Ex-spy loses lawsuit over Canada's refusal to let her return
The Globe and Mail
December 22, 2006
A lawsuit launched by a former Russian undercover agent who spied for the Russian government and then sued Canada's Immigration Department for refusing to allow her to return here has been dismissed.
Elena Miller, a 43-year-old ex-spy, was deported in 1996 after her cover was blown by the Canadian Security Intelligence Service. Her second husband, Toronto physician Peter Miller, has tried for eight years to sponsor his wife, only to see the application rejected by Citizenship and Immigration Canada.
Now the Millers' lawsuit, which sought unspecified damages for negligence and damages caused by the delay in processing Ms. Miller's immigration application, has been dismissed by Mr. Justice James Hugessen of the Federal Court.
“The evidence here does not show that the officials concerned ever had any duty other than to the Canadian public, namely, to assess as best they could a claim by an unmasked Russian spy to an exemption and special treatment by the country whose hospitality she so grossly abused,” he ruled in a Nov. 30 judgment.
“It also shows that they [the officials] never at any time gave . . . any reasonable expectation of a favourable decision.”
The decision comes just days before another unmasked Russian spy is due to be deported.
A 45-year-old Russian intelligence officer, who lived under the false name Paul William Hampel and whose true identity is sealed by a court order, spent more than a decade posing in Montreal as a Canadian before being apprehended at that city's Pierre Trudeau Airport on Nov. 14.
The arrest followed a lengthy CSIS investigation that concluded he is a Russian “illegal,” an undercover spy.
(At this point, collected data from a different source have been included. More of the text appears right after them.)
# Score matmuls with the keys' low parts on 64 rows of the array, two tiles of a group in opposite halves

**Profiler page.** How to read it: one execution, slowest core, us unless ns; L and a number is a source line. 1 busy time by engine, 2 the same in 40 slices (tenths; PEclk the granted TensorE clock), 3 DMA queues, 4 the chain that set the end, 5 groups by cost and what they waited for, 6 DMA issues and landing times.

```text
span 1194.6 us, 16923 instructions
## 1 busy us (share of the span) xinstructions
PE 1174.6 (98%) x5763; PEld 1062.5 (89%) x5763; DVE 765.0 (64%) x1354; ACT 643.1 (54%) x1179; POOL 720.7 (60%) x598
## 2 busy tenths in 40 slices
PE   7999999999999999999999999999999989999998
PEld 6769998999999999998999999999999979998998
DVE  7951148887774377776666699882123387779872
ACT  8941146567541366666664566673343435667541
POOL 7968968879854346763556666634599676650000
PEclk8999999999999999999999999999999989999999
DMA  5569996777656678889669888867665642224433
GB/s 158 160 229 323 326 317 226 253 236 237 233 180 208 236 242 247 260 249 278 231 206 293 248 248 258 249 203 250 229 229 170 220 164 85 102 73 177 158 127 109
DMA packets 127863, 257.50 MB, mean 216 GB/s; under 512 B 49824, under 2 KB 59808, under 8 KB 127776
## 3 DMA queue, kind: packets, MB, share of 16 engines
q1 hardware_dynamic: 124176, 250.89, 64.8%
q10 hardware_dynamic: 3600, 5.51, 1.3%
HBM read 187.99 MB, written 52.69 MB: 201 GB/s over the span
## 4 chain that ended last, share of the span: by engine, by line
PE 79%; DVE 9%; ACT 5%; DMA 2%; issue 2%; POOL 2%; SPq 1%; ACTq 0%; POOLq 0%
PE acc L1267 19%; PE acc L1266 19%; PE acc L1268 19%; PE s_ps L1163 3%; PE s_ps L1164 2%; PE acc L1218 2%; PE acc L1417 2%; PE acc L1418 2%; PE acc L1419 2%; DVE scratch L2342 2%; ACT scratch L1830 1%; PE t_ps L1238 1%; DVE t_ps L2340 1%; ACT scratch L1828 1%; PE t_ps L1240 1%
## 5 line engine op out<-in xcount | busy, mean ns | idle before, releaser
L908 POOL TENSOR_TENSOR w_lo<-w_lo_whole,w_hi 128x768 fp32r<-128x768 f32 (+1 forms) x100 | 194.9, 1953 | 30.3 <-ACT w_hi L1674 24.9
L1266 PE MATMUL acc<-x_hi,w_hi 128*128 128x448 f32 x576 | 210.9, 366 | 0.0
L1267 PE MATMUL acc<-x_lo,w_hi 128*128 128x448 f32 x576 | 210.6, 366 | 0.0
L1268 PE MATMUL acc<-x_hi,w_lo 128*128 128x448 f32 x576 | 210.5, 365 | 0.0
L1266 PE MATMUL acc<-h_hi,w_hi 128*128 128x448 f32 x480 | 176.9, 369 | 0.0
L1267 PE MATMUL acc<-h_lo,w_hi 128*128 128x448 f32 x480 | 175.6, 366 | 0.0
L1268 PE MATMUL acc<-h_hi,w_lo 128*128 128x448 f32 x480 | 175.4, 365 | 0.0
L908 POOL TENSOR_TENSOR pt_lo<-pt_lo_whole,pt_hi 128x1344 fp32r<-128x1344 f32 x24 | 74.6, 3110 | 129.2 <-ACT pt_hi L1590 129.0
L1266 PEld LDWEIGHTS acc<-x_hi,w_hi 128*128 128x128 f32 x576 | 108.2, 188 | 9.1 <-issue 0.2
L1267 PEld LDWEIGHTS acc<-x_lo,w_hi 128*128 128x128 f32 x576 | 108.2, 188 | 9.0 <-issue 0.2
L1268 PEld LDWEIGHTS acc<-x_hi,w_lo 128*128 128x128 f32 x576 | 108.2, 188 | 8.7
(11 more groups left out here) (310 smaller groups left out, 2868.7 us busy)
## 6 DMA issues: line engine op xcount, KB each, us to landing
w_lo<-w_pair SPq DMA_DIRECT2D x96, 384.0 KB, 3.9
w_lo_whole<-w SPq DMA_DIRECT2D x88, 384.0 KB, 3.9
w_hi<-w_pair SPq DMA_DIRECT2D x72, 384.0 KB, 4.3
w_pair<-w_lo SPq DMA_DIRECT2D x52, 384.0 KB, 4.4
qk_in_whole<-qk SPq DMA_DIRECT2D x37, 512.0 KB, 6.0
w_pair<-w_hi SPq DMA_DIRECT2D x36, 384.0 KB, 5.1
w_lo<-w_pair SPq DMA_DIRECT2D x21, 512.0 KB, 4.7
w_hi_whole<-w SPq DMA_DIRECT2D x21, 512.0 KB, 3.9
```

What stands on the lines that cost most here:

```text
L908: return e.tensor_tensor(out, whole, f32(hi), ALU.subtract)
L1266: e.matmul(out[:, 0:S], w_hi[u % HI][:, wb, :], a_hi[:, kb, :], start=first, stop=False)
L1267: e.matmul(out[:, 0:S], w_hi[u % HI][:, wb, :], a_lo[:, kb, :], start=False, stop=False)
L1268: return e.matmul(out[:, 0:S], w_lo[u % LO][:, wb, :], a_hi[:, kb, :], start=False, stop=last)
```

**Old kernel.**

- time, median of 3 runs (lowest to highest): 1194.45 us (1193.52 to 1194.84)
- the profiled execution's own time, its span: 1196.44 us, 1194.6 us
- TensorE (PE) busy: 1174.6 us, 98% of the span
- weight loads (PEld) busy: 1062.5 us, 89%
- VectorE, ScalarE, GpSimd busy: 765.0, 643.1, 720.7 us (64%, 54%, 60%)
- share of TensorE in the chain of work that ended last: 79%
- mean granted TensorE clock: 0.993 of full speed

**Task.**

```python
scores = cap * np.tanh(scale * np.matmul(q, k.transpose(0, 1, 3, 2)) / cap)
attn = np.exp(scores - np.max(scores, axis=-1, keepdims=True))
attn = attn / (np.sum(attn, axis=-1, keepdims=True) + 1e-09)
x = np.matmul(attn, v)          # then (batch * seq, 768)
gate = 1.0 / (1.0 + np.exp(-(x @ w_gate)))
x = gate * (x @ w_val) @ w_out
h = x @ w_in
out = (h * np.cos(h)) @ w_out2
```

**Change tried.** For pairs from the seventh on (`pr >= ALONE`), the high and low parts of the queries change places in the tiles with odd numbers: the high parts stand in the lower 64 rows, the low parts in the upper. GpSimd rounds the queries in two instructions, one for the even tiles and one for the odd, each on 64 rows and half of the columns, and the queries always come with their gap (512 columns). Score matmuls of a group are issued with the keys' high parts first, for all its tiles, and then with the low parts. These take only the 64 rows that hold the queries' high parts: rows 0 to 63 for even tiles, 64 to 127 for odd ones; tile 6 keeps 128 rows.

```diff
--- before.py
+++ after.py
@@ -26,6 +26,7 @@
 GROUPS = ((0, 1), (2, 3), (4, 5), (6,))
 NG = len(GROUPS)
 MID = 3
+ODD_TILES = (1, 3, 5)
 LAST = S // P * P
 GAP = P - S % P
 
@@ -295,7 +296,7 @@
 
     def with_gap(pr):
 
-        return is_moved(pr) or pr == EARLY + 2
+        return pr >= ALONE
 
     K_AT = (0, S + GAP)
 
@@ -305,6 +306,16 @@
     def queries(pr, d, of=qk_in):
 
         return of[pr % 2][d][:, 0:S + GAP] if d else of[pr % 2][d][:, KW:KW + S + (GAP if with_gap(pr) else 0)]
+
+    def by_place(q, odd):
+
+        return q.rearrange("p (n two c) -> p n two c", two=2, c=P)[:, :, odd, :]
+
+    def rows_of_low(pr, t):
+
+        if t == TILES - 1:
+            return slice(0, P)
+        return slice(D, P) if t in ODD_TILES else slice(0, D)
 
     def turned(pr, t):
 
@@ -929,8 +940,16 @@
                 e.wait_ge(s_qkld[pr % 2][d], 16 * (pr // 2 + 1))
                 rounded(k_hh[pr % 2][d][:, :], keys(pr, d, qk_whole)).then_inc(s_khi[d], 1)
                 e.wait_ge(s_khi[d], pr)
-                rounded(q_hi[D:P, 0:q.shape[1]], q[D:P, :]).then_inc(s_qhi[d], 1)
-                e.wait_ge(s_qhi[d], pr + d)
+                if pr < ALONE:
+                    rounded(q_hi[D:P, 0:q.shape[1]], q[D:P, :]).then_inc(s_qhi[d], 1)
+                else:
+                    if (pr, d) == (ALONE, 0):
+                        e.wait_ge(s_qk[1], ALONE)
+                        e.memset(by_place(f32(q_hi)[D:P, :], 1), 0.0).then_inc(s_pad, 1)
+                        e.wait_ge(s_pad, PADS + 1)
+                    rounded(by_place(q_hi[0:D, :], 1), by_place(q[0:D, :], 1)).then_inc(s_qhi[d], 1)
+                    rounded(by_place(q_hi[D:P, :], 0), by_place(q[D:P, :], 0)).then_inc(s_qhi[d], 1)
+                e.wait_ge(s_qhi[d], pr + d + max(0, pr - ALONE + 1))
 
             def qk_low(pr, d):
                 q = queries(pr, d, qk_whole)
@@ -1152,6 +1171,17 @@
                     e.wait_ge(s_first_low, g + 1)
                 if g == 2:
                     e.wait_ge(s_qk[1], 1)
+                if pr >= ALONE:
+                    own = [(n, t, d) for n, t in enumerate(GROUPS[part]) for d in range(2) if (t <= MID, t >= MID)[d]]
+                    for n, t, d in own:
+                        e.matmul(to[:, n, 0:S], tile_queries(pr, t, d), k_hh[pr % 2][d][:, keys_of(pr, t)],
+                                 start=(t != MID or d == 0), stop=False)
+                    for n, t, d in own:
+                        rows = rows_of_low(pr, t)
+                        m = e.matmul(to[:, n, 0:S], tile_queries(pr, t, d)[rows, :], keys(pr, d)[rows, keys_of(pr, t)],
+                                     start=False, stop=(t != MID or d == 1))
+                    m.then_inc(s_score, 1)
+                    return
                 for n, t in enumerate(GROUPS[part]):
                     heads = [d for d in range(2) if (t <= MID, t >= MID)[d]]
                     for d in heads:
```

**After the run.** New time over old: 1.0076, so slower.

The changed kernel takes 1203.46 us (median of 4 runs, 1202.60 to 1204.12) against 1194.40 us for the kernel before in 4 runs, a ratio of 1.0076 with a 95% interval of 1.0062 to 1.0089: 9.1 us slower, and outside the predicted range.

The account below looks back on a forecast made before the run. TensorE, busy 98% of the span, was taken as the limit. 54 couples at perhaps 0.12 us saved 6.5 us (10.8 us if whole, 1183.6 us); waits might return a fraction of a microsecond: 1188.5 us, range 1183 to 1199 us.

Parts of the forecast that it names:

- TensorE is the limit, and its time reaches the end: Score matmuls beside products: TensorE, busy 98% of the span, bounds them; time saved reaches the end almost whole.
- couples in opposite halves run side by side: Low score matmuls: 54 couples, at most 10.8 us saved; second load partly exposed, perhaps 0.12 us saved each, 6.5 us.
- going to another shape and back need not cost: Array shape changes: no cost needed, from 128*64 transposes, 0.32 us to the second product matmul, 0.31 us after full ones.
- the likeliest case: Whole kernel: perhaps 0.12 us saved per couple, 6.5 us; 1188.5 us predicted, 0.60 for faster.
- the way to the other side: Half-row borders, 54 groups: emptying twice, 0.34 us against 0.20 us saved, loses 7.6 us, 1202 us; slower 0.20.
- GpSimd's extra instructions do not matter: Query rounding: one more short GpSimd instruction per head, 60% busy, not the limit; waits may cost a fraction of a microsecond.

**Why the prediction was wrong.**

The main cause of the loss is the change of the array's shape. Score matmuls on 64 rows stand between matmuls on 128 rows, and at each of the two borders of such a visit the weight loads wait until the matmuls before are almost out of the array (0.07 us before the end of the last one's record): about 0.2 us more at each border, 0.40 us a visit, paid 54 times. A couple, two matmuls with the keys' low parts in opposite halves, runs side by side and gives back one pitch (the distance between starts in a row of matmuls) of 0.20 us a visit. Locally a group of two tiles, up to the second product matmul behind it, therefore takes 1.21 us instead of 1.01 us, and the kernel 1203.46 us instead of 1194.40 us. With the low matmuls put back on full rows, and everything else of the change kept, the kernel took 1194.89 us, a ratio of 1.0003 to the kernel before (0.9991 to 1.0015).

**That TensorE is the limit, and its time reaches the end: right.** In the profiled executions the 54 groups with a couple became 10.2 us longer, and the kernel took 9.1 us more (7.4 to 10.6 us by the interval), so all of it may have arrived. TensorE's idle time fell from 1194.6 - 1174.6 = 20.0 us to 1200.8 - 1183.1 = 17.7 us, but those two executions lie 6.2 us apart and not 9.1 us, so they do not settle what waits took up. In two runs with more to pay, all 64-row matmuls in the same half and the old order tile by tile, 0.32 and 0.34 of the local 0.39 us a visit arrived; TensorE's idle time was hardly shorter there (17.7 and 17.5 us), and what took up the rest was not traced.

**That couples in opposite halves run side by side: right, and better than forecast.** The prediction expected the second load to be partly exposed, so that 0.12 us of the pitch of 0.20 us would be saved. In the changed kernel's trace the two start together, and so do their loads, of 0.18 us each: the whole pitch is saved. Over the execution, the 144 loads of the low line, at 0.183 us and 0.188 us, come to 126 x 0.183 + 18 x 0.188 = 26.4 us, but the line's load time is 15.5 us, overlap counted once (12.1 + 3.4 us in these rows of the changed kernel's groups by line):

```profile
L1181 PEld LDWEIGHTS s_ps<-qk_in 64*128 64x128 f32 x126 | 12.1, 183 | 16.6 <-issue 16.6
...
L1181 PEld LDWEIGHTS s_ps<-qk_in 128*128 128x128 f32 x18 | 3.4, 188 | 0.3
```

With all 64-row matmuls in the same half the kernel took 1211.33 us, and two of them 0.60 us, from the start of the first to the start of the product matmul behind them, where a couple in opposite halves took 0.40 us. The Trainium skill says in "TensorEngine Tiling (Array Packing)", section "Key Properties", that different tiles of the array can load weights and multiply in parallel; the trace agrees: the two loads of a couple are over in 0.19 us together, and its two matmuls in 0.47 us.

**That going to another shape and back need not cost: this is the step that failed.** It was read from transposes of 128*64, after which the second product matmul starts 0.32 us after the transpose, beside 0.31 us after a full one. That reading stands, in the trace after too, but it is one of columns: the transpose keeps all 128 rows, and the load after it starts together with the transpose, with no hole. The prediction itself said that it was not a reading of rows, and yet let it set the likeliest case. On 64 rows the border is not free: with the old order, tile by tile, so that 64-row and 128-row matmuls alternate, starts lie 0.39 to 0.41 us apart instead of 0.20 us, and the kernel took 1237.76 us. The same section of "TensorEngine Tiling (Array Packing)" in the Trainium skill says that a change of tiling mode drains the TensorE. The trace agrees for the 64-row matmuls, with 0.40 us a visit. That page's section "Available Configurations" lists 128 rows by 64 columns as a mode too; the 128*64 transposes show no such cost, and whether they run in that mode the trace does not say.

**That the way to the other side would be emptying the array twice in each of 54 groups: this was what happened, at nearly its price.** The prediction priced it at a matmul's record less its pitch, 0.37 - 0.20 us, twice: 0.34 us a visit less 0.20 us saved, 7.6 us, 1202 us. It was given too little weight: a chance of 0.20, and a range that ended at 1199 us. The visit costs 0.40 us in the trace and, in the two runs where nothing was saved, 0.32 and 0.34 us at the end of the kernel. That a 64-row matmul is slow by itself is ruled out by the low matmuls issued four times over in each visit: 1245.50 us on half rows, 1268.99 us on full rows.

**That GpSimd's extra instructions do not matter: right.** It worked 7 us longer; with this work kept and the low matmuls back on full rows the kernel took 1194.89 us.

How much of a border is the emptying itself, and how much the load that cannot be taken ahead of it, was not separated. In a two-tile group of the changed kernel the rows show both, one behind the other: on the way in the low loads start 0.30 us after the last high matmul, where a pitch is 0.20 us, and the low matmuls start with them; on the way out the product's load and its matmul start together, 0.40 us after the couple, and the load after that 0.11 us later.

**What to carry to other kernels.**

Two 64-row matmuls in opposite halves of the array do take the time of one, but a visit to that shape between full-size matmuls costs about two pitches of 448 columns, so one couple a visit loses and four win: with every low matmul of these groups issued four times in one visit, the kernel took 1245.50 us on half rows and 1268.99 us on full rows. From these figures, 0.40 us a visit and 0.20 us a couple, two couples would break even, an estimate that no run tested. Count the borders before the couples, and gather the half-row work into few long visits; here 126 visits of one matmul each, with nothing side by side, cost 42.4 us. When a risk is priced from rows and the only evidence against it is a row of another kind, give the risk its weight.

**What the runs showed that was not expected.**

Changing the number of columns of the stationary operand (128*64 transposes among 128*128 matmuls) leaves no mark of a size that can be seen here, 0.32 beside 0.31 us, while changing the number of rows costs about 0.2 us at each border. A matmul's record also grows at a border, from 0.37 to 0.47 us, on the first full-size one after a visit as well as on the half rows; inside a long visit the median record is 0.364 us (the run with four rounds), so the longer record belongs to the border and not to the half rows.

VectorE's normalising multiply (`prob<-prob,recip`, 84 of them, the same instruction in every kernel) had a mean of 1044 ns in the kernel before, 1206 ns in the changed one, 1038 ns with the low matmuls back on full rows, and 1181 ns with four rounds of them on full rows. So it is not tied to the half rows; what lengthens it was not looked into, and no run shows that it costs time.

He is due to be removed next Wednesday.
Ms. Miller came to Canada just before Mr. Hampel, in the early 1990s, with her first husband, also a Russian spy. The pair established Canadian identities, taking names from Canadian babies who had died at birth. Ms. Miller, whose real name is Yelena Olshanskaya, found a job at an insurance company. The Russian spies were deported to their homeland in June of 1996 — but not before their own marriage had disintegrated and Ms. Miller had begun dating Dr. Miller.
Back in Moscow, Ms. Miller renounced the world of international espionage and married Dr. Miller. He tried in vain to sponsor her, but their application was rejected after the Canadian Border Services Agency ruled that she had not demonstrated that her presence in Canada would not be detrimental to the national interest.
Sergio Karas, an immigration lawyer, said it is “ludicrous” for an applicant who misrepresented her identity to then sue when the file is subject to delays.